With a continuing emphasis on customer centricity, banks will augment digital capabilities and leverage data analytics to deliver hyper-personalized services and superior CX. Exploration of partnership and M&A opportunities with FinTechs may be on the rise; and cybersecurity, regulatory developments, and sustainability concerns will all play a role in strategy and decision-making as the retail banking sector moves forward.

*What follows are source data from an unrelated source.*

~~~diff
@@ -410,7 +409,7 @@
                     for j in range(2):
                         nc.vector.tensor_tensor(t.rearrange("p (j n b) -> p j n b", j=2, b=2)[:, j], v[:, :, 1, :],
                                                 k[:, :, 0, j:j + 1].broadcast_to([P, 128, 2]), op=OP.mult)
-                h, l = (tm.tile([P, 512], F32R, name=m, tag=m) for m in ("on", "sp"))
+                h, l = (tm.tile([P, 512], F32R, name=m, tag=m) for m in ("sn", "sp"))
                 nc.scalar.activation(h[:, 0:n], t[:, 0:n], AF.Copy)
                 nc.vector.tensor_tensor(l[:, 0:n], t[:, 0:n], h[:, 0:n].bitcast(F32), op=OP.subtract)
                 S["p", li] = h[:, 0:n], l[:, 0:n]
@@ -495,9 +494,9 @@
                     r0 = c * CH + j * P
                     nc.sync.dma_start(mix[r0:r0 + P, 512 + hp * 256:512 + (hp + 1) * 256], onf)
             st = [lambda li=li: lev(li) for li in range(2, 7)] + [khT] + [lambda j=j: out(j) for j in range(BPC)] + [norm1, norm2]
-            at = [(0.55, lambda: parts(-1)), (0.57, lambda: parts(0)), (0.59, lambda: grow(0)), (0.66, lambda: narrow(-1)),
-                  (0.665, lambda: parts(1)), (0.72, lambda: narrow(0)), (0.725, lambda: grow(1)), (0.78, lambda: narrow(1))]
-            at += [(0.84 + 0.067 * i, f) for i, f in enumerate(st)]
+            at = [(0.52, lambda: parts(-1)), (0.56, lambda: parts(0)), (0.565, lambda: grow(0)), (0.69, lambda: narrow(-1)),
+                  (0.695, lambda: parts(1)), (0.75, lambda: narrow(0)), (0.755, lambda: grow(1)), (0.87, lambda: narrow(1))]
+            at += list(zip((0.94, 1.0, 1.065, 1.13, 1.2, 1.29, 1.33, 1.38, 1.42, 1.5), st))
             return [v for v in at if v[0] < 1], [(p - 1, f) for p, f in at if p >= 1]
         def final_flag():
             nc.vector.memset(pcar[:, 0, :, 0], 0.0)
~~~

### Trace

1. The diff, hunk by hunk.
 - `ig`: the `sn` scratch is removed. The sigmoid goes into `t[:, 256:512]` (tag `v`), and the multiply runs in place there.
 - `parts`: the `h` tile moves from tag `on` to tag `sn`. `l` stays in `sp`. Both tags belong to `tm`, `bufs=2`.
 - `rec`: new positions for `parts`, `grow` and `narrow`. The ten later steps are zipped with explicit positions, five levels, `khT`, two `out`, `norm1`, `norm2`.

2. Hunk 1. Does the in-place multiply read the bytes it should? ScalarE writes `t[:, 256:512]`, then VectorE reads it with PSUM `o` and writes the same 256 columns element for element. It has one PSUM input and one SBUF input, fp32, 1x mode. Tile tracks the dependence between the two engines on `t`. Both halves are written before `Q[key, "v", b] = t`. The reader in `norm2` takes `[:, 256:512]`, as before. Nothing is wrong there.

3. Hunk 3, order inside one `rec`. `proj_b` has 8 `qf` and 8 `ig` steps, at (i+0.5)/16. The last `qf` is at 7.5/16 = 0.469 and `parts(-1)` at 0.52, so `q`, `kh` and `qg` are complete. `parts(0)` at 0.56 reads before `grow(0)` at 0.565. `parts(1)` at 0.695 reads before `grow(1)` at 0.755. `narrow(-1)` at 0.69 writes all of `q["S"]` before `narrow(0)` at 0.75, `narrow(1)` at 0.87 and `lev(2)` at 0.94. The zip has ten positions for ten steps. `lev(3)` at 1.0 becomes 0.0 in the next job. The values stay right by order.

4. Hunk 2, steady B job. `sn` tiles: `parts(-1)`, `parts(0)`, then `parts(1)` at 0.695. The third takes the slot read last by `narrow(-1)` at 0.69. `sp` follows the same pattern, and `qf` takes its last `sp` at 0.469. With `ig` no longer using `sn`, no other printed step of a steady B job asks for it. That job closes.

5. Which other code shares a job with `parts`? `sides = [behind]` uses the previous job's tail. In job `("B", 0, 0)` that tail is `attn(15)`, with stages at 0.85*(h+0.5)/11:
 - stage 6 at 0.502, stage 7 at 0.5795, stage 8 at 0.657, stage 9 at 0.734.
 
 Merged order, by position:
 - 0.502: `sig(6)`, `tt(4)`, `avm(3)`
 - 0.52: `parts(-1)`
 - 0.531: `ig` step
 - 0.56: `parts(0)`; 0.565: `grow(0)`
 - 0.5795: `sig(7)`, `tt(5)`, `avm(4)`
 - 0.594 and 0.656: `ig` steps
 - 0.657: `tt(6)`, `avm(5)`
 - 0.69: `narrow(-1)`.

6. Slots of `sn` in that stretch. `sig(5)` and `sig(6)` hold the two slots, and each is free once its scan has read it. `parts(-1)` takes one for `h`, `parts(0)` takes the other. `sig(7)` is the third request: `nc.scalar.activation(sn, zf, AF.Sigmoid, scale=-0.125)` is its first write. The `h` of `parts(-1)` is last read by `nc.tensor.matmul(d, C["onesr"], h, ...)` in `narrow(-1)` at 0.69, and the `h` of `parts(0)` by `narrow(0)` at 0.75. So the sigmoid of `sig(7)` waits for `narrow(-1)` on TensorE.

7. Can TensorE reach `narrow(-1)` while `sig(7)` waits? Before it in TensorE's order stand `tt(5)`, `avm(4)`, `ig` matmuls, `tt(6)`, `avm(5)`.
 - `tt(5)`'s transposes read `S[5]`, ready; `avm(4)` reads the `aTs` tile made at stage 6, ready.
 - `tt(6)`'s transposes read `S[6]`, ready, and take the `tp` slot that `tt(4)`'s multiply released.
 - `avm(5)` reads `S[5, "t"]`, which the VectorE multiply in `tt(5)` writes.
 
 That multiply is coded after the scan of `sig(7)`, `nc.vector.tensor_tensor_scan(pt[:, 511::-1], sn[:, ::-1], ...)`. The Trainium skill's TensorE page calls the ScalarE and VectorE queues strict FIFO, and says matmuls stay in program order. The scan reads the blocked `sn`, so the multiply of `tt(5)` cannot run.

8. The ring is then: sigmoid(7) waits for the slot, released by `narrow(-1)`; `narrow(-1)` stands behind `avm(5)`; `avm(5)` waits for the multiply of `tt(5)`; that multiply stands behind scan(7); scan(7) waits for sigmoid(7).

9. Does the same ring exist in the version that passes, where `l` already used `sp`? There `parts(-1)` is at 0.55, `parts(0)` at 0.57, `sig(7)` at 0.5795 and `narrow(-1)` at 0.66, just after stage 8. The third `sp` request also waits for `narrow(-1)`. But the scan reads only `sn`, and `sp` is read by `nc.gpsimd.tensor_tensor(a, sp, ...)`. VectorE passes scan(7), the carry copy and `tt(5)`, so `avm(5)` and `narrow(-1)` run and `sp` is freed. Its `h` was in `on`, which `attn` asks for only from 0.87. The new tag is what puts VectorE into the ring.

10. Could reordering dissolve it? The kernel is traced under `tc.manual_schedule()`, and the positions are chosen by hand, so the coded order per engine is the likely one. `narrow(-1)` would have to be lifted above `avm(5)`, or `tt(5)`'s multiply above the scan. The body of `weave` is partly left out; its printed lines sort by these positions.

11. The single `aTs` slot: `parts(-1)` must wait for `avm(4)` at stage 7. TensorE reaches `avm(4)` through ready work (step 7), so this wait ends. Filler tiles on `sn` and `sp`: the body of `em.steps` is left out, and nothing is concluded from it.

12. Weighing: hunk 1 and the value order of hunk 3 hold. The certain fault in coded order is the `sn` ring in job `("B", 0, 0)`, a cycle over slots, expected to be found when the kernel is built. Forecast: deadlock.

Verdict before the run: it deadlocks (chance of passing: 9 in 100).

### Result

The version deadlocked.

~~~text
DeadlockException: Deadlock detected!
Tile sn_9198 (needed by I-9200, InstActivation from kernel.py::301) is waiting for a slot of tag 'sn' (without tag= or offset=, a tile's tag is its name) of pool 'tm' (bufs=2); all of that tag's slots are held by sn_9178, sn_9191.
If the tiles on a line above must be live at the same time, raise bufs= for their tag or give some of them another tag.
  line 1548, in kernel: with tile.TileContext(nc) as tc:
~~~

Continued rise of fintech lenders
Legacy banks’ slow and cumbersome loan processing setups are being surpassed by the faster and easier online processes of fintech lenders or “neo-banks”. The rise of such “digitalonly” lenders is fuelled by a combination of megabanks’ bureaucratic processes, physical customer interaction not being required, due to the pandemic, and the easy availability of IT infrastructure. This has reduced the number of barriers to entry in the retail lending industry. A related study found fintech banks 1.8x more able to innovate and offer personalised products than legacy banks. Allied Market Research expects the global fintech lending market to grow at a CAGR of 27.4% from 2021 to 2030 to reach USD4.95tn by 2030. Fintech lenders’ digital-only presence keeps operating costs low, while innovative marketing techniques enable low-cost customer acquisition. For instance, fintech lenders have targeted niche groups that were underserved by big banks’ “one-size-fits-all” marketing strategy. Paybby, Fortú and Cheese are fintech startups that cater to the Black, Latino and Asian-American communities, respectively. Niche online lenders also exist to solely finance, say, automobile purchases or education loans. Specialised financing products such as “Buy Now, Pay Later” have gained sufficient popularity to replace credit cards and personal loans. These lenders may offer additional services such as insurance, payments and checking accounts to further encroach on legacy bank territory.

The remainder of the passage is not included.